What happens if Zemmour and Le Pen get involved in a fight to the death remains to be seen, but it must be obvious to both that in the end there can be only one.
Macron has ended up as the punchbag of the millions of cosseted workers who understand the need for reform but only if it in no way adversely affects them.
Macron will be hoping that his enemies will be well and truly scattered by the time April draws near. All he has to do is win the centre ground in round one, gathering the single-highest number of votes, before going into a run-off against whichever of his opponents has managed to outscore the rest.
It could be that it will be Macron v. Pécresse or Macron v. Le Pen, or even Macron v. Zemmour. No other scenario looks plausible. But however it pans out, the deciding factors in the end will be three-fold: the economy – i.e. jobs and inflation – immigration (a bigger issue with each passing month) … and Covid.
Macron has just about held the French economy together. At any rate, French industry appears to be in good shape to take advantage of the global recovery when it finally shows up. The problem is that, in spite of introducing a law that makes it mandatory for French Muslims to endorse laïcité – the separation of Church and State – the President is seen by many to be soft on immigration. He is also on borrowed time when it comes to controlling and, most of all, ending the pandemic.

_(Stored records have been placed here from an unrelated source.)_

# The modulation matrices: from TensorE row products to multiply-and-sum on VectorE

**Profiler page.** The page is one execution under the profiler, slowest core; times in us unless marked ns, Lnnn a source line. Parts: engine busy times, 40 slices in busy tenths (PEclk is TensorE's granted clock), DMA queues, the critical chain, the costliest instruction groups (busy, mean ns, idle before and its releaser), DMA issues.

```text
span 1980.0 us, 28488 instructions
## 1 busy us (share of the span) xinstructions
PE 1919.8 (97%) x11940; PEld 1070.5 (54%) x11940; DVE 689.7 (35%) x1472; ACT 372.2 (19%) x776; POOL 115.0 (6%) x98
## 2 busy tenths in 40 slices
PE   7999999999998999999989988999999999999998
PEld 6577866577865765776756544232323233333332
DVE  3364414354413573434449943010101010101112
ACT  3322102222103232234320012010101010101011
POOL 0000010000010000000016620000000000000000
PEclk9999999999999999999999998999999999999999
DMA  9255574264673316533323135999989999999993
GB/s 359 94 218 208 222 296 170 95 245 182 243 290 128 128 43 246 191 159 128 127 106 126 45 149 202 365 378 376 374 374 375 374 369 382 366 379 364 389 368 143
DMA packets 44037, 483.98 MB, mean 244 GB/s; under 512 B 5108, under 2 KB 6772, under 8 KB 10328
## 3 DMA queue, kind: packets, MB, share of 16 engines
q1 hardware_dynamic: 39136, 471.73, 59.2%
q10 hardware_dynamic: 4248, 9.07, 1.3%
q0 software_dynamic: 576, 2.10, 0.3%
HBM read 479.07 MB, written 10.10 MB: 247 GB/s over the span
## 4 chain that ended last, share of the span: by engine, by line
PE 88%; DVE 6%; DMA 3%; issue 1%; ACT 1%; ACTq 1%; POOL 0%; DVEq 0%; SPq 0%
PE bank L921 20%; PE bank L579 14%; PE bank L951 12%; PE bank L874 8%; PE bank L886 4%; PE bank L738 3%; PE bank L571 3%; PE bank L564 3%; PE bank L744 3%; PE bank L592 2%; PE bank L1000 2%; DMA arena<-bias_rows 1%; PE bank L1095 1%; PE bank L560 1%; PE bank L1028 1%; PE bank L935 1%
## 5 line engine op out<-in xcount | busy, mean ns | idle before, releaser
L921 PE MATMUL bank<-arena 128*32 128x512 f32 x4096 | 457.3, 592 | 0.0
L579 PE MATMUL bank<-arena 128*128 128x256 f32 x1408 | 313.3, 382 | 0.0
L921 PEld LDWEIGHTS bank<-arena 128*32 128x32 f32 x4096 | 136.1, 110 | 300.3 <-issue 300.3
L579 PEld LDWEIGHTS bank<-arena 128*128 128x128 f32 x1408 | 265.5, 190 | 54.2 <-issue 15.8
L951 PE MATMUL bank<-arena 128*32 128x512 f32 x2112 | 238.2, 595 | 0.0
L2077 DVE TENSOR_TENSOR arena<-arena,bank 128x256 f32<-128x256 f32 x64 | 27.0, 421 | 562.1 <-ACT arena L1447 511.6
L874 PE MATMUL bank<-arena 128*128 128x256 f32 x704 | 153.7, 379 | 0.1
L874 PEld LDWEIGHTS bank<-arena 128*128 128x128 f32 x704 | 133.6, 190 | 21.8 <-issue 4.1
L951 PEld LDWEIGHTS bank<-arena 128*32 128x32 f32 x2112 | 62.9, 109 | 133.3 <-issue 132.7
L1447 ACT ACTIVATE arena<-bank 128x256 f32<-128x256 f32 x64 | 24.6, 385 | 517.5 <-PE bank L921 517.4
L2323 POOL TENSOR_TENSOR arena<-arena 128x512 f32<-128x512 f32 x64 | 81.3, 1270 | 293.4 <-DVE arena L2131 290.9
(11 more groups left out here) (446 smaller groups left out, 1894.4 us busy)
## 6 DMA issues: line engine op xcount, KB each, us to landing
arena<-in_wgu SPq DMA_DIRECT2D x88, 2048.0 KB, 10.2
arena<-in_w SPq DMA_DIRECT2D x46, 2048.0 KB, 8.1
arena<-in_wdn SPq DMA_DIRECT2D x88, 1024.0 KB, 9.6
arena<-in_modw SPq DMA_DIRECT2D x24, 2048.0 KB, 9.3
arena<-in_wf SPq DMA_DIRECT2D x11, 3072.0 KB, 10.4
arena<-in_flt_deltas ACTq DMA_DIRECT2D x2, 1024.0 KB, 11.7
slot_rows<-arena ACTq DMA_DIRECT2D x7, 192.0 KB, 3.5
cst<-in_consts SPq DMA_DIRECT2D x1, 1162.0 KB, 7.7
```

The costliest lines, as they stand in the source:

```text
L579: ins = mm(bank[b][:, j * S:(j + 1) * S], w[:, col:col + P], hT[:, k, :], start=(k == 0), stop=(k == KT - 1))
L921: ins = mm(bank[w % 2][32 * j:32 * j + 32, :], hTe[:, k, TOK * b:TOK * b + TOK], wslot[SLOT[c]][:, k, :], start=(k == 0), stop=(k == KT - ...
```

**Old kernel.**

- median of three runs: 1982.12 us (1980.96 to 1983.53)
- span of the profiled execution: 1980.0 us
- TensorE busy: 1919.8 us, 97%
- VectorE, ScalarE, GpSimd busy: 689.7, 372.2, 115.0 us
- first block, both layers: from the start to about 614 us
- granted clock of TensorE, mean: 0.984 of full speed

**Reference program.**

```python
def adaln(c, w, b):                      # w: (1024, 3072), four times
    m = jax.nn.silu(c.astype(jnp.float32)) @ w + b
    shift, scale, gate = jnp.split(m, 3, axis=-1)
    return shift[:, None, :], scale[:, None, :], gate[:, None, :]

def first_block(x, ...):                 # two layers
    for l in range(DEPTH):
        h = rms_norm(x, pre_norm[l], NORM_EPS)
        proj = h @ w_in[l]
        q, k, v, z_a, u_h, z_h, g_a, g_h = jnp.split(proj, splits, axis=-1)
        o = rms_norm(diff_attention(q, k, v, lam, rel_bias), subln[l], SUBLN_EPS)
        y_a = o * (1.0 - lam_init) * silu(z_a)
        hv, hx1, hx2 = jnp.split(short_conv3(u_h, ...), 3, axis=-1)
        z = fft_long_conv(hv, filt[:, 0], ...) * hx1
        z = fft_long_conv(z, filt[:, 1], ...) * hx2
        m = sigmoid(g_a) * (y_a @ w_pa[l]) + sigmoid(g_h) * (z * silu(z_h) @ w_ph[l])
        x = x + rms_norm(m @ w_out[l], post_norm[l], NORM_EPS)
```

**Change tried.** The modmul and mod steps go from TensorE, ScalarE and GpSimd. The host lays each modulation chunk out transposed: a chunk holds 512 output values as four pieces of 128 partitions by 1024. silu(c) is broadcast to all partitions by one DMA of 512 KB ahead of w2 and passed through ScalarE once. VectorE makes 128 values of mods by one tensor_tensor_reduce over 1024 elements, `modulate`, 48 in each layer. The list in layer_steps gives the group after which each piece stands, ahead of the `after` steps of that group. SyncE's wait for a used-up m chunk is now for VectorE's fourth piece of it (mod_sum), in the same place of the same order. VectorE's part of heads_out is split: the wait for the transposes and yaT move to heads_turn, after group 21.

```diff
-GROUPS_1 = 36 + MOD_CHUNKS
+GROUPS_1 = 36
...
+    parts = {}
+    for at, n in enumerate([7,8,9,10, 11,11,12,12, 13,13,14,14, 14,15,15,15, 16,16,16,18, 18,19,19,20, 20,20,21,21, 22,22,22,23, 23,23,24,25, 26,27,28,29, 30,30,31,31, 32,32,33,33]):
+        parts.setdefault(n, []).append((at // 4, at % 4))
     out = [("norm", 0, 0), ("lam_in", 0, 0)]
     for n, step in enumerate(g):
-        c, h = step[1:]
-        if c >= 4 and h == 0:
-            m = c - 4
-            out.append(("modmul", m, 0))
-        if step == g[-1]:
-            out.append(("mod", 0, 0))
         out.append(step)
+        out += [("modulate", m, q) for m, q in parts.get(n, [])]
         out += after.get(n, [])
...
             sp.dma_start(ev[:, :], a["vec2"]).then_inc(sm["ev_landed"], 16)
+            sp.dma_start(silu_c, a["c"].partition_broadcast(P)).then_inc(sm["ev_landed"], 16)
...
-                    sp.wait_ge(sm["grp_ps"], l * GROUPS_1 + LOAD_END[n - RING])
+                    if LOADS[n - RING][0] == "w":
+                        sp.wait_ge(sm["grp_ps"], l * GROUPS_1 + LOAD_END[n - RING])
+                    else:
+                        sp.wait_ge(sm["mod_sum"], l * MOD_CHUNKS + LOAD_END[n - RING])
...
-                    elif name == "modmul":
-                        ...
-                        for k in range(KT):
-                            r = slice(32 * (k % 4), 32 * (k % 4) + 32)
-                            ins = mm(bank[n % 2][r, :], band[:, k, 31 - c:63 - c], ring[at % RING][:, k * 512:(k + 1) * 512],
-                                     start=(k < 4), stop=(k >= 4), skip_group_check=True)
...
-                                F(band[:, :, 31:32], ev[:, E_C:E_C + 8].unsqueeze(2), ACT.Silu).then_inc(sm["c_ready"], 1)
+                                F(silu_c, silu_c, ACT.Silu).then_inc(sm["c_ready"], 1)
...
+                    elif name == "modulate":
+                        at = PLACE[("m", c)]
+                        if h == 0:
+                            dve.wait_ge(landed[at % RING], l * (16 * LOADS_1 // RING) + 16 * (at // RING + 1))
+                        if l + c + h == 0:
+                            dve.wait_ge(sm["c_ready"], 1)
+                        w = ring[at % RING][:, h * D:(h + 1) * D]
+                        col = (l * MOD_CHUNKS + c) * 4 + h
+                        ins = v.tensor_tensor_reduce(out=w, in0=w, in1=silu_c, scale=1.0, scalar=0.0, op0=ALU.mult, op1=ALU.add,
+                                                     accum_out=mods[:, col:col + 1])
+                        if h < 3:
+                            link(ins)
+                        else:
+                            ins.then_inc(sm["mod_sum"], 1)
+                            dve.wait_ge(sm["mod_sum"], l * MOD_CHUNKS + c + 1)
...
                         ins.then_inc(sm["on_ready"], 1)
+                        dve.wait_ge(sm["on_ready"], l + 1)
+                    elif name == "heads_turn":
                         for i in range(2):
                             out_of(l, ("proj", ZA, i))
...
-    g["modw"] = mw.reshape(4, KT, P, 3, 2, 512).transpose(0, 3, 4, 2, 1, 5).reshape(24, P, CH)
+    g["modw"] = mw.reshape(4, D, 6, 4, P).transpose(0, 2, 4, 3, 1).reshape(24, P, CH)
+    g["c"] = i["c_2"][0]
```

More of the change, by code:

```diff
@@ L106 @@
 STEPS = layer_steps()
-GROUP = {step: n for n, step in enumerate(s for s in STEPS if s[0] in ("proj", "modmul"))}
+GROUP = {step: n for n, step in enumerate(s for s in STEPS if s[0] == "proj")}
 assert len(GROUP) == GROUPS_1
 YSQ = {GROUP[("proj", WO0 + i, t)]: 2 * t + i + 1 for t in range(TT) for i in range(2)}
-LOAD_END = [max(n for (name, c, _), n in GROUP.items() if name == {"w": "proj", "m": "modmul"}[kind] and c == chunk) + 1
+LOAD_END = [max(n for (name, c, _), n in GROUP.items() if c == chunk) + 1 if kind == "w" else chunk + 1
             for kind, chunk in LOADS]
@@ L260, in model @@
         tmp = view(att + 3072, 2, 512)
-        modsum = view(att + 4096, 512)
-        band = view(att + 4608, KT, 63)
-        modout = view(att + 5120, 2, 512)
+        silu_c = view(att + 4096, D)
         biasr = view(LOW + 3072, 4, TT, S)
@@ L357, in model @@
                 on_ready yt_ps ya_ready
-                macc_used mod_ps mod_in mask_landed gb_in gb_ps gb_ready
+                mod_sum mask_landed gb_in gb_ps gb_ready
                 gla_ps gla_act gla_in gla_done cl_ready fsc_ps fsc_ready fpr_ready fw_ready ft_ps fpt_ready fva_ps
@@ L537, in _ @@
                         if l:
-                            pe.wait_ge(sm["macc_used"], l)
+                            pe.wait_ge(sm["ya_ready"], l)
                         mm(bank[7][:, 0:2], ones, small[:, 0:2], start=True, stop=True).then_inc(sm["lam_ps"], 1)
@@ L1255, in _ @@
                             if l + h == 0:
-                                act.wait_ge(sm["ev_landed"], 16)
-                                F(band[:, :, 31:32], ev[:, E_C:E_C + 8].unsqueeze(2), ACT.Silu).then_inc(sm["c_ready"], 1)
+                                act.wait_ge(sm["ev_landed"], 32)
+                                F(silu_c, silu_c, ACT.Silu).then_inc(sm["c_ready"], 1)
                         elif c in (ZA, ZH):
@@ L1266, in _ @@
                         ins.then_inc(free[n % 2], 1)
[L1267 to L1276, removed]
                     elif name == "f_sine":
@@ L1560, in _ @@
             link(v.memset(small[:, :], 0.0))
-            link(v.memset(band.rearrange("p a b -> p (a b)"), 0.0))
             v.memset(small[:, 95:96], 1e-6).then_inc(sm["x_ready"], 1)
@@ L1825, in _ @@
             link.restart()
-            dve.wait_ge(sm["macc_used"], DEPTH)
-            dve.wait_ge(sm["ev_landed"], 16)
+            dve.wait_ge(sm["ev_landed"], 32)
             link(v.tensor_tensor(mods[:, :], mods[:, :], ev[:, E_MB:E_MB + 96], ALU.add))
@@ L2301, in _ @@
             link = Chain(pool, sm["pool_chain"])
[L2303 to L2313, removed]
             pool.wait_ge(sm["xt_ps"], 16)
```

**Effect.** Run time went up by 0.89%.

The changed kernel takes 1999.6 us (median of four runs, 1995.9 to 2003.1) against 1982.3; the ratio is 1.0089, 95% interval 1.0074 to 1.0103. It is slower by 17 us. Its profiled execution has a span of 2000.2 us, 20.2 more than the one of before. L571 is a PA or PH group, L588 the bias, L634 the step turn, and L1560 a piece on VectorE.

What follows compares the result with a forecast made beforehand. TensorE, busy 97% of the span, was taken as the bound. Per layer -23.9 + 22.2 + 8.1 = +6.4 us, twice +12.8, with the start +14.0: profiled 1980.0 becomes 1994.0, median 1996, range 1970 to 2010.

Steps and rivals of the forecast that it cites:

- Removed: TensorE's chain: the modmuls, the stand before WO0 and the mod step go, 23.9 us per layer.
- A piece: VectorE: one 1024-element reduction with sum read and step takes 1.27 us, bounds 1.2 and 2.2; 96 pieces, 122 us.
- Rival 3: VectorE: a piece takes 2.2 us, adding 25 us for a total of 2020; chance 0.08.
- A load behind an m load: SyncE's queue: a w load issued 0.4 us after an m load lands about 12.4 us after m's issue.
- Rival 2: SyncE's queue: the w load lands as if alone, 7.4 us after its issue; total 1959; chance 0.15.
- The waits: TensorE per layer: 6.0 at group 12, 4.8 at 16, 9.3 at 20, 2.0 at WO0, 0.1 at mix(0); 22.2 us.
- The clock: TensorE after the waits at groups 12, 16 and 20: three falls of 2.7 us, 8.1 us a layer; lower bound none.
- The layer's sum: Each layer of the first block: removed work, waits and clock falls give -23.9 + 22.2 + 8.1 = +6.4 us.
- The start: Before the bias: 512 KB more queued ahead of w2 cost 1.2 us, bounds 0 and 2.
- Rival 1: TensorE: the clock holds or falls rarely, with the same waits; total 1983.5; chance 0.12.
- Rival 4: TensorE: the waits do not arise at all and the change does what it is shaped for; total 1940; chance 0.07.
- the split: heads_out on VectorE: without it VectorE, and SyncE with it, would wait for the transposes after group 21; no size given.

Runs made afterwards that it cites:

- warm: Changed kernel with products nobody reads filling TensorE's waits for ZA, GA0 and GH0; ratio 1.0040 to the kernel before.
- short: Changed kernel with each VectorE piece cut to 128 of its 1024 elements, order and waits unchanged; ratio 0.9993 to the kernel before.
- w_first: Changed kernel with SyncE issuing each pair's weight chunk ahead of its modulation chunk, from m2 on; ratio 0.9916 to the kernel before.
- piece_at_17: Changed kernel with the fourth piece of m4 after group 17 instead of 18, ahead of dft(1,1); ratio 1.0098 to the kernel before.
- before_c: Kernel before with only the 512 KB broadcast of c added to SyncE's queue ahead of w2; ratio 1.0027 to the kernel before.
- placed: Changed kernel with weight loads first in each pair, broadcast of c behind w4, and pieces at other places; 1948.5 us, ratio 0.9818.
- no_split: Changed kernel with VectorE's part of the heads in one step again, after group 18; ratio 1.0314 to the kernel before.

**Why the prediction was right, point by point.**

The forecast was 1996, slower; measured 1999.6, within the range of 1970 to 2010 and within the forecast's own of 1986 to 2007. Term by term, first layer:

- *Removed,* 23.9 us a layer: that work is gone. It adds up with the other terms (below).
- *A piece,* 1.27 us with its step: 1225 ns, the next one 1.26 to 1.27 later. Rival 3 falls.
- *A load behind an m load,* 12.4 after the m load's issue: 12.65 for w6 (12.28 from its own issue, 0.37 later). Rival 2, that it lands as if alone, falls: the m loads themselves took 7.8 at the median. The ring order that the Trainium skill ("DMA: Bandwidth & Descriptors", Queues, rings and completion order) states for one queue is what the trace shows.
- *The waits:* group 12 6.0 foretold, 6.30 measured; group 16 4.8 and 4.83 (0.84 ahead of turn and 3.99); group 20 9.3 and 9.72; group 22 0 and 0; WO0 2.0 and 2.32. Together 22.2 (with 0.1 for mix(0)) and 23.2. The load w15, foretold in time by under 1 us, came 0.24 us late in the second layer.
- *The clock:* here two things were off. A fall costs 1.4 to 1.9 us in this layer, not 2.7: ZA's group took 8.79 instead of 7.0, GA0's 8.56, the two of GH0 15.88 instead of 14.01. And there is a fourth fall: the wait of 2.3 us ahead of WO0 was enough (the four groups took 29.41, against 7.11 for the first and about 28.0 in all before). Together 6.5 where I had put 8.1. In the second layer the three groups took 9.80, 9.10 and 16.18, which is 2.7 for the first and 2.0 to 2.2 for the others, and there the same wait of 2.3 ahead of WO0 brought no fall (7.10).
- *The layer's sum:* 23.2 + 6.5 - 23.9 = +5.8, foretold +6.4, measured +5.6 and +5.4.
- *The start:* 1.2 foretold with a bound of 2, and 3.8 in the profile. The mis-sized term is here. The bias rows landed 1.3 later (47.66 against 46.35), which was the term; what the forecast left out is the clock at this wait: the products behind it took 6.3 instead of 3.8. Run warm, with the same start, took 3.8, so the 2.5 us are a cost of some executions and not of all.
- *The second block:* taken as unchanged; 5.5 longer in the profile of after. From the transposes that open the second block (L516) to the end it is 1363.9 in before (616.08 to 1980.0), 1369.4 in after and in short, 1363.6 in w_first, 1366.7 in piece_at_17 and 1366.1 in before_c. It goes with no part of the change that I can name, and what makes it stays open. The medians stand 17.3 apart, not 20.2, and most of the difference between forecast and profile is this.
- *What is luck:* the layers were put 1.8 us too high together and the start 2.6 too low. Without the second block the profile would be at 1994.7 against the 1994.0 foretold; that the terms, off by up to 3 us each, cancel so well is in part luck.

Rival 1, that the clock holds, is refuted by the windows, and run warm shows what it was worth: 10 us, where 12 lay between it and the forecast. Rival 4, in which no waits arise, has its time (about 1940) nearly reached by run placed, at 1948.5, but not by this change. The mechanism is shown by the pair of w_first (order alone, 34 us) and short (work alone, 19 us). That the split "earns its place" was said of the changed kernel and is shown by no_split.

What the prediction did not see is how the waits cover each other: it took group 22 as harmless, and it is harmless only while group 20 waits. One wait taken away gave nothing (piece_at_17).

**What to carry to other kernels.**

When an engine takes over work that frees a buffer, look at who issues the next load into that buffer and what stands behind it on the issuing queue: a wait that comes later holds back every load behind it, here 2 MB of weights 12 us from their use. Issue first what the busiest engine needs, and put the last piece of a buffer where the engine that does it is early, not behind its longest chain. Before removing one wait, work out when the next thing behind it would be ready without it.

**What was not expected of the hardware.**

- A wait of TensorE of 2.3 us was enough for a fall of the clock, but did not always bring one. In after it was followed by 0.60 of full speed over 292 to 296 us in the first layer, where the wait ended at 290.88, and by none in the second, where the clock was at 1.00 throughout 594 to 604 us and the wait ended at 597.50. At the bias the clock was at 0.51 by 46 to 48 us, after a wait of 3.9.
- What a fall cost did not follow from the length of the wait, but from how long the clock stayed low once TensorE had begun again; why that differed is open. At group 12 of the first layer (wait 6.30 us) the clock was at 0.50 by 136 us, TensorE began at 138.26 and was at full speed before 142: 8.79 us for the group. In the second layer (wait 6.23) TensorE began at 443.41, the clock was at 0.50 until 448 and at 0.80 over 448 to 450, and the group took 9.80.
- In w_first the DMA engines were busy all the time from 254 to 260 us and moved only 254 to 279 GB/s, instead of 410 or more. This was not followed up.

Western electorates used to be predictable. The centre-left and the centre-right, with occasional jolts from the extremes, alternated and kept their governments just about on an even keel. But that is no longer true. Voters are jumpy these days. They are bad-tempered, angry and unforgiving. If he can hold off the challenge of Pécresse, and allowing for a dropped stitch or two along the way, Emmanuel Macron ought to have the presidential election sewn up. Though he may lose a hundred seats, or more, in the Assembly, he himself should just about make it home on April 25.
Or not. Is the French political landscape about to experience a seismic shift that changes the battleground for the next 10, or even 20, years? The truth is, nobody knows. 2022 may yet prove a turning point that academics and pundits will spend their careers examining.